Pour sa troisième exposition personnelle à la galerie RX&SLAG Paris, Tamara Kostianovsky expose un ensemble d'œuvres dont certaines créées lors de sa résidence artistique, dans l’ancien atelier de Chaïm Soutine à la Cité Falguière en 2024.
Le titre de l’exposition À fleur de peau n’est pas anodin. Il renvoie à une expression française qui suggère quelque chose de latent qui laisse place à des émotions si intenses qu’elles semblent presque à la surface de la peau, prêtent à éclore ou à se manifester au moindre contact. C’est à travers cette évocation que l’artiste vous invite à découvrir ses œuvres. L’exposition commence par une œuvre imposante et saisissante : un oiseau mort, pendu par les pattes, pivotant lentement sur lui-même. Par cette création, T. Kostianovsky rend un hommage direct aux oiseaux morts du peintre expressionniste C. Soutine.
Cet animal n’est pas choisi au hasard, c’est un vautour spécialisé dans l'élimination des cadavres. Cependant, il est ici pris à son propre piège. Dépossédé de sa fonction naturelle, il devient lui-même une victime éliminée par l’homme. Mais cet oiseau porte également une symbolique plus profonde. Avec ses ailes écartées, il évoque l’iconographie chrétienne du sacrifice ultime : la crucifixion. L’artiste s’intéresse aux riches variations iconographiques de cette religion. Elle invite le spectateur à réfléchir sur les notions de la mort animale et du concept du sacrifice. Dans cette œuvre, le vautour remplace le corps du christ. Cette substitution interroge, peut-on y voir une forme d’espoir ? Un symbole de rédemption dans la mort même de l’animal ?
Tout au long de l’exposition, des panneaux dévoilent des oiseaux multicolores d’où se dégage une énergie captivante. A l’opposé du vautour, ces œuvres célèbrent la vie vibrante et exaltée. Pour réaliser ces panneaux, l’artiste puise dans une inspiration profonde liée au colonialisme. Elle s’intéresse aux papiers peints de la Manufacture française Zuber et s’inspire de leurs décors historiques représentant des paysages idéalisés remplis de végétation luxuriante qui en vérité occultaient la réalité du colonialisme. Ces panneaux colorés deviennent porteurs d’un message caché puissant : c’est une invitation à ne pas oublier l’histoire. L’artiste fait le choix d’y intégrer des oiseaux exotiques des Amériques qui sont aujourd’hui menacés, illustrant ainsi l’héritage destructeur du colonialisme sur la faune et la flore jusqu’à nos jours.

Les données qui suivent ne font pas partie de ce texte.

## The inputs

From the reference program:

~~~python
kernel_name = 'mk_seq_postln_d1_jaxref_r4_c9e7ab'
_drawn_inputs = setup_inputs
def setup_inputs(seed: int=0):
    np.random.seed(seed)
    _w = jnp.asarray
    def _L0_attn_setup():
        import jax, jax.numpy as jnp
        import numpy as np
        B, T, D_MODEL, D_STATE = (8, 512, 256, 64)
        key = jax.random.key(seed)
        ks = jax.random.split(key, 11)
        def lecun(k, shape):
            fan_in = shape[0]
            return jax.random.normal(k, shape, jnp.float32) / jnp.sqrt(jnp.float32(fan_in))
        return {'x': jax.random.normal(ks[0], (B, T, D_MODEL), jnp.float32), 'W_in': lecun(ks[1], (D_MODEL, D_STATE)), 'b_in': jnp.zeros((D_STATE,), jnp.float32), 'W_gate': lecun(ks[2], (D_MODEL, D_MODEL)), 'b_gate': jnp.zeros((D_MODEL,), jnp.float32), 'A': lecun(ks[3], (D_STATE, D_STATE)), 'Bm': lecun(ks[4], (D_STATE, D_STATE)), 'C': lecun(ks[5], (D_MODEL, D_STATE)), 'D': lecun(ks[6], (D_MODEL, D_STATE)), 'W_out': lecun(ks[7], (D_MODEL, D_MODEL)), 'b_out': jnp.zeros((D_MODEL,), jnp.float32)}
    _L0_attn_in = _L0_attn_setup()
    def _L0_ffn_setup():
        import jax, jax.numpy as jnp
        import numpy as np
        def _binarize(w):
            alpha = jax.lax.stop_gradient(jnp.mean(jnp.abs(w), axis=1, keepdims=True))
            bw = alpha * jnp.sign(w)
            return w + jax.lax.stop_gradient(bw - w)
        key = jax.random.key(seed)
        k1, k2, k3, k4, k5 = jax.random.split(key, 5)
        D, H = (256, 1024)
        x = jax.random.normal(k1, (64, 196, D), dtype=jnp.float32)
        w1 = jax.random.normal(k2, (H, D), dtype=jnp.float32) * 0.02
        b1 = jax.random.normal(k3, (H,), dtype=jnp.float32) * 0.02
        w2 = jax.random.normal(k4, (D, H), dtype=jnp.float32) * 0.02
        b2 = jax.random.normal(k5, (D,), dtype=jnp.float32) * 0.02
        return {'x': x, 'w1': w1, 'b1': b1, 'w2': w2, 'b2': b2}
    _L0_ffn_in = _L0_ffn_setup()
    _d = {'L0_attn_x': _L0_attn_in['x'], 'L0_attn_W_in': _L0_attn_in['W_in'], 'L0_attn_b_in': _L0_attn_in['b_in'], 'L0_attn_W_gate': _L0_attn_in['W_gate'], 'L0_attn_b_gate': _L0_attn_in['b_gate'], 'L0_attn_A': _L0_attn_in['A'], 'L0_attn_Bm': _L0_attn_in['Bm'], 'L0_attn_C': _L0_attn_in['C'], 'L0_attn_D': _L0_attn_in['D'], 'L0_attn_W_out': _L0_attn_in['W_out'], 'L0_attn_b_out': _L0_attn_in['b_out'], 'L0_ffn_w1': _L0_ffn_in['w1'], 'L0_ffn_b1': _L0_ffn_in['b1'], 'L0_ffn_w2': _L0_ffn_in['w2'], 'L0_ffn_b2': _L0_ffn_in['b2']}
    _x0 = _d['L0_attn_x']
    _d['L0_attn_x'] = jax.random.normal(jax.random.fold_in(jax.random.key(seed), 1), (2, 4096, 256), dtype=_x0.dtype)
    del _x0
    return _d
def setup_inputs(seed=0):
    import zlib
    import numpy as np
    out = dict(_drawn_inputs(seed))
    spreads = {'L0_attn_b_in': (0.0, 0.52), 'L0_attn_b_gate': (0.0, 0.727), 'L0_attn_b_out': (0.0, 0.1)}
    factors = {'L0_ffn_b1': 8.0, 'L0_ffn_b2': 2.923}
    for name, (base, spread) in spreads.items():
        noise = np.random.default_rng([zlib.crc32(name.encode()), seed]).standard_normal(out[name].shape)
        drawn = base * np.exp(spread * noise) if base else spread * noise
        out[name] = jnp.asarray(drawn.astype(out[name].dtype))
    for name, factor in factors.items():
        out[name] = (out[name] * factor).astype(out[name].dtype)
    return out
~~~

Le travail de l’artiste prend donc des dimensions évidentes. Elle explore les thèmes de l'environnement, de la violence et de la culture de consommation, tout en transmettant un message d’optimisme. C’est alors que réside une force paradoxale : être à fleur de peau c’est accepter de ressentir tout, cette sensibilité devient une force que les créations de T. Kostianovsky incarnent. C’est après le décès de son père chirurgien en 2017, que l’artiste décide d’utiliser ses vêtements et ceux de ses proches pour façonner des sculptures représentants des arbres morts. Ces œuvres explorent alors des notions telles que la mémoire, la fragilité et la résilience face à la destruction.

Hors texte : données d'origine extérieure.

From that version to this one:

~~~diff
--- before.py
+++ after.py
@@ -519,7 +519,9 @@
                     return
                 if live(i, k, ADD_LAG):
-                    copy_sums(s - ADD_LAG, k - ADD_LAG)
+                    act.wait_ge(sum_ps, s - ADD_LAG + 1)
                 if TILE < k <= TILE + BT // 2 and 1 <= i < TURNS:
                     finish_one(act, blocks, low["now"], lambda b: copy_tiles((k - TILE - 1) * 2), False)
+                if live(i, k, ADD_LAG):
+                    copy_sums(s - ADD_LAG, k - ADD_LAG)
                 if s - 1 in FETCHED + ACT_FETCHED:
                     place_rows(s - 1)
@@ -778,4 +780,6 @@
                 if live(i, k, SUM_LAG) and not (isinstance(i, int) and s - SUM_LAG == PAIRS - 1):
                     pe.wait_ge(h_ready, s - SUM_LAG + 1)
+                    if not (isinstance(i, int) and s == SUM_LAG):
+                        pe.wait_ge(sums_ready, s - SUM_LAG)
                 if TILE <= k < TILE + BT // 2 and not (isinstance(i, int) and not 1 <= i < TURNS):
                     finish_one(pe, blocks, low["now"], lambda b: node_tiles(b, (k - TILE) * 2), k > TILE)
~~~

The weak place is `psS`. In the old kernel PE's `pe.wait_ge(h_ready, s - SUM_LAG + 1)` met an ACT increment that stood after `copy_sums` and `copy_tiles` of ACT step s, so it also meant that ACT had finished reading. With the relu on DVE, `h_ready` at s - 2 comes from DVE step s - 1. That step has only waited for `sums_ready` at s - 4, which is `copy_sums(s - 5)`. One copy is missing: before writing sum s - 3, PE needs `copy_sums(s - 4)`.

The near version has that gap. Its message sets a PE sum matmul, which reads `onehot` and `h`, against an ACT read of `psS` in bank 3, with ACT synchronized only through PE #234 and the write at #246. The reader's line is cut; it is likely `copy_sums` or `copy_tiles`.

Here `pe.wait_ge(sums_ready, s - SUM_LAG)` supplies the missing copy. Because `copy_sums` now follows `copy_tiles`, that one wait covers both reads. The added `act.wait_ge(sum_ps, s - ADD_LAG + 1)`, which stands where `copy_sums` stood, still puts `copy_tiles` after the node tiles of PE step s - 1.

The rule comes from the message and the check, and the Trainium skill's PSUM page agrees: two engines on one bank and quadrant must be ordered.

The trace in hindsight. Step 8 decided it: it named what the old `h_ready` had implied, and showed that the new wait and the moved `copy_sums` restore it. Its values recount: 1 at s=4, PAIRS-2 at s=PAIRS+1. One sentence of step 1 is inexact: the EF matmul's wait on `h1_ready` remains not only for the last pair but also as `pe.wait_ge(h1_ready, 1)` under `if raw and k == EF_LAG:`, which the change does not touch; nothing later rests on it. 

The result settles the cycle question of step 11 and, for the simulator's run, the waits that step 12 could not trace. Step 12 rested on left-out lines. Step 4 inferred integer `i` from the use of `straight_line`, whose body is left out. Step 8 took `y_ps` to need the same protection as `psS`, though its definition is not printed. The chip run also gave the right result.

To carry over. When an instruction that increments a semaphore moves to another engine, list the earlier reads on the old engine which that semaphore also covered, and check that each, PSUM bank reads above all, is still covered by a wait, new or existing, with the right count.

Dans le sous-sol de la galerie, se trouve un tronc d’arbre coupé, imposant. Les arbres de T. Kostianovsky symbolisent la capacité de ce qui est détruit à se réinvestir de sens et de beauté grâce à la transformation des matériaux recyclés. Ce processus évoque également l’espoir qui peut naitre de ce qui parait fragile, perdu.
Engagée sur le plan écologique, T. Kostianovsky montre par ses œuvres une autre dimension dans laquelle l’expression À fleur de peau prend sens. Sous la verrière se trouve un arbre morcelé, porteur d’une symbolique forte. Bien qu’il soit arraché de son environnement, cet arbre n’est pas mort : des teintes de rouge et de rose habillent l’intérieur du tronc. Elles rappellent les veines et le sang qui circulent en nous, créant un écho entre l’arbre et l’humain, soulignant la continuité de la vie, mettant en lumière une vie à fleur de peau.